▸ **WHAT YOU ARE ASKED TO DO**: Beginning with the line that holds "of take t-2." in the data below, give again every line through the one that holds "credit well before.", exactly as written.

DATA TO EXAMINE Block Start

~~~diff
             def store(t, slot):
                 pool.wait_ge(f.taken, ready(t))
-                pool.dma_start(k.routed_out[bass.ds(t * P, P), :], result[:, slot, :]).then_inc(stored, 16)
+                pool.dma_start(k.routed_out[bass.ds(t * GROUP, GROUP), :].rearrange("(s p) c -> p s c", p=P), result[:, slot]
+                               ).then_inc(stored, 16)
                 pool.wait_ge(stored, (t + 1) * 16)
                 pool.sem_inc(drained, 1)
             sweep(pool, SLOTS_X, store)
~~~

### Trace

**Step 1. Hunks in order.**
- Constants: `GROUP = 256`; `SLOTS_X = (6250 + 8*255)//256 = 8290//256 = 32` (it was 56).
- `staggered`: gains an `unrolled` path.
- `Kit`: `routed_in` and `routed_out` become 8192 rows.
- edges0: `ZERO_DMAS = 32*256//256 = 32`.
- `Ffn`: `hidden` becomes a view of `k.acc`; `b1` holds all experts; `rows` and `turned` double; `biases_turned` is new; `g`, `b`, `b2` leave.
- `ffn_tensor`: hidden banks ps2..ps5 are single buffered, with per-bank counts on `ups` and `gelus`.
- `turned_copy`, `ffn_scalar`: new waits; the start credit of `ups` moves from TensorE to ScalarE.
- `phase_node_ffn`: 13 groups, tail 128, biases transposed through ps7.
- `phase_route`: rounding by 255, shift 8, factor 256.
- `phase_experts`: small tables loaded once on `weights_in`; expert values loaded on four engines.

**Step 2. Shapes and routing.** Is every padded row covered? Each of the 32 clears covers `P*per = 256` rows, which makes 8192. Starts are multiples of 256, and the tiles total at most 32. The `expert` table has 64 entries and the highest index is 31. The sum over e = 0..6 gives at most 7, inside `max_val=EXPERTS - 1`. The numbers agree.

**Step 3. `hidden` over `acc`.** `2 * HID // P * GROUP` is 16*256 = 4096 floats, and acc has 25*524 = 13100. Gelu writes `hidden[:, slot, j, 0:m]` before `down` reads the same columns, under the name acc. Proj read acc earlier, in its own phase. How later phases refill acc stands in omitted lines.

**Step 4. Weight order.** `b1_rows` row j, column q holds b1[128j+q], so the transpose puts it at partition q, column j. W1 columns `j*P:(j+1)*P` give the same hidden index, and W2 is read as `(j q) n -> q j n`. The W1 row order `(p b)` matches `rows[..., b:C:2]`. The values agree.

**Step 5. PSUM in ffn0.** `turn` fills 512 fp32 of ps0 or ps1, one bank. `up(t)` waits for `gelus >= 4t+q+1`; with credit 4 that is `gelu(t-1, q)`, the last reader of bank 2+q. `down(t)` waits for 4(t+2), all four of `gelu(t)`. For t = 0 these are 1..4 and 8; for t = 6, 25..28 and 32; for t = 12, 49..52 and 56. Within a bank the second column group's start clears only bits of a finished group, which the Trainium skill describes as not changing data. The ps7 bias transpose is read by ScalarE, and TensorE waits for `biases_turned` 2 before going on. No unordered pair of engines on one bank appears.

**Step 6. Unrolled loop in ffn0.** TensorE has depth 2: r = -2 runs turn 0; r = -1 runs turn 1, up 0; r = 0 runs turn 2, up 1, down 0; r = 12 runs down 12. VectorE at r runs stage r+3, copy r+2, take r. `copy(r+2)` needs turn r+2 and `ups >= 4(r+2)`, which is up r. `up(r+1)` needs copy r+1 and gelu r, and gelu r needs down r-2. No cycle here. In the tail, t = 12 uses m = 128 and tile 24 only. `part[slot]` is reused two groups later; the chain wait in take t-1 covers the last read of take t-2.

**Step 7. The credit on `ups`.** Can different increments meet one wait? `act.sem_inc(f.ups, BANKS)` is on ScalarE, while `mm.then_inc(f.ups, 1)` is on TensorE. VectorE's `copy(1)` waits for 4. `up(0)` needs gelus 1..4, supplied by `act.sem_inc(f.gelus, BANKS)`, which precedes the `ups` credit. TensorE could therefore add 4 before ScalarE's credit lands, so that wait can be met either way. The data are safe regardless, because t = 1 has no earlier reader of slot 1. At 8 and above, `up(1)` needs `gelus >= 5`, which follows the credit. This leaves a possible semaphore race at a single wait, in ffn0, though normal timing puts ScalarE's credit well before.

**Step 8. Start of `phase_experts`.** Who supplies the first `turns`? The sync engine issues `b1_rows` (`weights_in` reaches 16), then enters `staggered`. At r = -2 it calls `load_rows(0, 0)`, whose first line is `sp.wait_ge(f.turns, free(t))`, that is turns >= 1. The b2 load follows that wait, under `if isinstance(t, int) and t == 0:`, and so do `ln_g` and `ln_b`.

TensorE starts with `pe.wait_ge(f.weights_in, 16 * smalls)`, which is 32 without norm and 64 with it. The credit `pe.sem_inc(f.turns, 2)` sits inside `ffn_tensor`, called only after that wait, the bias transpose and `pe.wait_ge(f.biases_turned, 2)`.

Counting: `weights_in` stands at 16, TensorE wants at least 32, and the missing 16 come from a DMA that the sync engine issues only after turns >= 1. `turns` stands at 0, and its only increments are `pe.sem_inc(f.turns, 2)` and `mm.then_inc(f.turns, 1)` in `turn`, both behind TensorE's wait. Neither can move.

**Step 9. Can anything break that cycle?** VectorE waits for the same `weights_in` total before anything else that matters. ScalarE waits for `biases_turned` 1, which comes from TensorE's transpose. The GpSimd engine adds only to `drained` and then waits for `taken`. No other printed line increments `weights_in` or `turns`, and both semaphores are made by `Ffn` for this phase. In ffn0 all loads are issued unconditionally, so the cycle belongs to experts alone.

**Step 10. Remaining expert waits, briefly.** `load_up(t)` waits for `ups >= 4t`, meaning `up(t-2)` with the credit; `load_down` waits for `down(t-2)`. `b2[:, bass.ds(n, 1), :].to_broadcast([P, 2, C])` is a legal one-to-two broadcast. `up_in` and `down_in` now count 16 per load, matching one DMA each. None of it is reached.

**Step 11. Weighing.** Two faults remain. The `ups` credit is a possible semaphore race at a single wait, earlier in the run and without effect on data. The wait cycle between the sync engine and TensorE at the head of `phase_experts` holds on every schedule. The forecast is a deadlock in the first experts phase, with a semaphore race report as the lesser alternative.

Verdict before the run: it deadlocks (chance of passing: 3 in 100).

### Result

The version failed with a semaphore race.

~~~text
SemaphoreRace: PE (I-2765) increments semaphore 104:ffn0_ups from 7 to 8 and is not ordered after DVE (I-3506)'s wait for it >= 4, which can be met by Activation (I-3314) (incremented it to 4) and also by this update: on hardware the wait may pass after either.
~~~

DATA TO EXAMINE Block End

▸ **EXERCISE ANSWER**:
**Step 6. Unrolled loop in ffn0.** TensorE has depth 2: r = -2 runs turn 0; r = -1 runs turn 1, up 0; r = 0 runs turn 2, up 1, down 0; r = 12 runs down 12. VectorE at r runs stage r+3, copy r+2, take r. `copy(r+2)` needs turn r+2 and `ups >= 4(r+2)`, which is up r. `up(r+1)` needs copy r+1 and gelu r, and gelu r needs down r-2. No cycle here. In the tail, t = 12 uses m = 128 and tile 24 only. `part[slot]` is reused two groups later; the chain wait in take t-1 covers the last read of take t-2.

**Step 7. The credit on `ups`.** Can different increments meet one wait? `act.sem_inc(f.ups, BANKS)` is on ScalarE, while `mm.then_inc(f.ups, 1)` is on TensorE. VectorE's `copy(1)` waits for 4. `up(0)` needs gelus 1..4, supplied by `act.sem_inc(f.gelus, BANKS)`, which precedes the `ups` credit. TensorE could therefore add 4 before ScalarE's credit lands, so that wait can be met either way. The data are safe regardless, because t = 1 has no earlier reader of slot 1. At 8 and above, `up(1)` needs `gelus >= 5`, which follows the credit. This leaves a possible semaphore race at a single wait, in ffn0, though normal timing puts ScalarE's credit well before.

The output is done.